Serdar Özyurt (born 1984, Antakya, Hatay) is a Turkish businessperson active in the defense and tourism sectors. His career spans multiple industries and includes notable contributions to Turkey's defense manufacturing and international business.

== Early life and education ==
Serdar Özyurt was born in 1984 in Antakya, Hatay. He completed his primary and secondary education in Antakya. For his university studies, he went to Mongolia, enrolling in the English Sinology program at the National University of Mongolia. During this period, he began working as a contractor on projects managed by the Turkish Cooperation and Coordination Agency (TİKA) in Mongolia and Kazakhstan.

== Career in defense industry ==
In 2010, following his father's death, Özyurt returned to Turkey and decided to pursue a career in the defense industry. He officially entered the sector in 2012 and, in 2021, founded Özyurt Arms in Istanbul. The company became known for producing Turkey's first domestically manufactured Kalashnikov rifles, gaining international recognition with exports to countries such as Azerbaijan, the United States, Spain, and Saudi Arabia. Additionally, during the Second Nagorno-Karabakh War, the company supplied ammunition to meet the Azerbaijani military's needs.

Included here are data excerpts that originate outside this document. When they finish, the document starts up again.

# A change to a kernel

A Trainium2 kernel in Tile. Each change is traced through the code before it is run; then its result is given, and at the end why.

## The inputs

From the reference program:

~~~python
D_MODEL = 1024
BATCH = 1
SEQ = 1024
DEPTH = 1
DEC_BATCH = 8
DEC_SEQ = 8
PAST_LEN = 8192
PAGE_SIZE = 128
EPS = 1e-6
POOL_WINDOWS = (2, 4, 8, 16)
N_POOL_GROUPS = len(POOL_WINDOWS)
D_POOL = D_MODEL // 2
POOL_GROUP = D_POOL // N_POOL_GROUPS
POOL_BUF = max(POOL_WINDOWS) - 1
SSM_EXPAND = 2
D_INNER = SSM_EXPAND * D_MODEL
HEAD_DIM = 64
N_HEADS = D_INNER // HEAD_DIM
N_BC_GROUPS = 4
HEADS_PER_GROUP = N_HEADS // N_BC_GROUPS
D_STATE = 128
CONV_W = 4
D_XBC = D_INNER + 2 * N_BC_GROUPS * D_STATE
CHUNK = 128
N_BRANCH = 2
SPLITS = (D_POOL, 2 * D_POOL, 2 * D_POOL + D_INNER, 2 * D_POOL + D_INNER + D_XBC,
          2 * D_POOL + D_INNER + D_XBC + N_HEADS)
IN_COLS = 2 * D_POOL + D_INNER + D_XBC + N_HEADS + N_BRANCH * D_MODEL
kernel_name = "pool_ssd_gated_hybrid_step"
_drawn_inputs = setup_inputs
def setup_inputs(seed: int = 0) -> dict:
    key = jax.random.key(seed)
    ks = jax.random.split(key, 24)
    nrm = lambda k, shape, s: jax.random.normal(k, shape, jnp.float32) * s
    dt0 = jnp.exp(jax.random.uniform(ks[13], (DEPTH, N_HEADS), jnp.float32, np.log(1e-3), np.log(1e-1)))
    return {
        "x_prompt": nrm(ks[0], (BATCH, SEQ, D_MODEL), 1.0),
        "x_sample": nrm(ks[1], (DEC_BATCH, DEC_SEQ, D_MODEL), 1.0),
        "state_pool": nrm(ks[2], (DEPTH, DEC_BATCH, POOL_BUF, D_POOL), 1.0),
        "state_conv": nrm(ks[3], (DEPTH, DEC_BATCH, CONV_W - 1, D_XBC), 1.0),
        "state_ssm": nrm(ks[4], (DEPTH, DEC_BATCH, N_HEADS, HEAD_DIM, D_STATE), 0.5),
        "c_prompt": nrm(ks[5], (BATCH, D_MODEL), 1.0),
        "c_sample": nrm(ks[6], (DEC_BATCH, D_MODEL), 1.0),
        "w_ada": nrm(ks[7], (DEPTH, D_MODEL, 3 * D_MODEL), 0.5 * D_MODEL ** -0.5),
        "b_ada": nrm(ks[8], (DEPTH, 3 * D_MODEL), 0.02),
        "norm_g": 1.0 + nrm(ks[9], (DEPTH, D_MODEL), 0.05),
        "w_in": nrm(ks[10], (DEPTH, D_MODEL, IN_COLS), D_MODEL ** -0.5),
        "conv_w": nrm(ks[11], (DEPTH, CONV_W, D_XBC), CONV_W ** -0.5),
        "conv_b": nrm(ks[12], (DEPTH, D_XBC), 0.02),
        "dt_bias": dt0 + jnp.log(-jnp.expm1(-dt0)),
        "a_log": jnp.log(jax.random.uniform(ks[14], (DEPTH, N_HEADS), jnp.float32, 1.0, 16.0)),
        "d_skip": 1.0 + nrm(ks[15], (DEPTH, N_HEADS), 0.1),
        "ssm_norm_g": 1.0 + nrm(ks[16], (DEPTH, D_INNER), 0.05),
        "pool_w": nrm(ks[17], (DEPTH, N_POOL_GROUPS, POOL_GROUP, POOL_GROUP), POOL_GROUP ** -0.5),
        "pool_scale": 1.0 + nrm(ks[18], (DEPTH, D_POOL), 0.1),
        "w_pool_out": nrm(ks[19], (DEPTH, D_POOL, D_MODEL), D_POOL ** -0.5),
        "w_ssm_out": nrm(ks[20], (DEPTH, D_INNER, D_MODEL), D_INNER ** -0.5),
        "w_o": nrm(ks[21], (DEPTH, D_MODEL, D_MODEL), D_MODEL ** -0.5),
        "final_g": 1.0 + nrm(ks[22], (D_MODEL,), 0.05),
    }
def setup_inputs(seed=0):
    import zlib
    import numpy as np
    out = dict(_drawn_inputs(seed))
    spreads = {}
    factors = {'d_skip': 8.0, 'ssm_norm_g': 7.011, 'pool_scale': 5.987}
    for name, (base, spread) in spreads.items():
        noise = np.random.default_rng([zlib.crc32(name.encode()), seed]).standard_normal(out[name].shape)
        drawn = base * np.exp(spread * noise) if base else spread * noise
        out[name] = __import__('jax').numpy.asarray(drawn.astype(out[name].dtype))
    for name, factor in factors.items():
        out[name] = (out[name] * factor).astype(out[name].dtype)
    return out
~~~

== Expansion into tourism ==
In 2024, Özyurt expanded his business activities into the tourism industry. He purchased the Royal Stay Palace hotel in Istanbul’s Bahçelievler district, a property previously owned by Saudi businessman Mahmut Al Sakaar, and renamed it "Grand Harilton." This investment aimed to contribute to Istanbul's tourism and exhibition sectors.

== Current activities ==
Serdar Özyurt continues his involvement in both the defense and tourism sectors, serving as chairman of Özyurt Arms. He is also the chairman of the National and Domestic Industry Platform, through which he aims to support Turkey's domestic production capabilities and industrial development.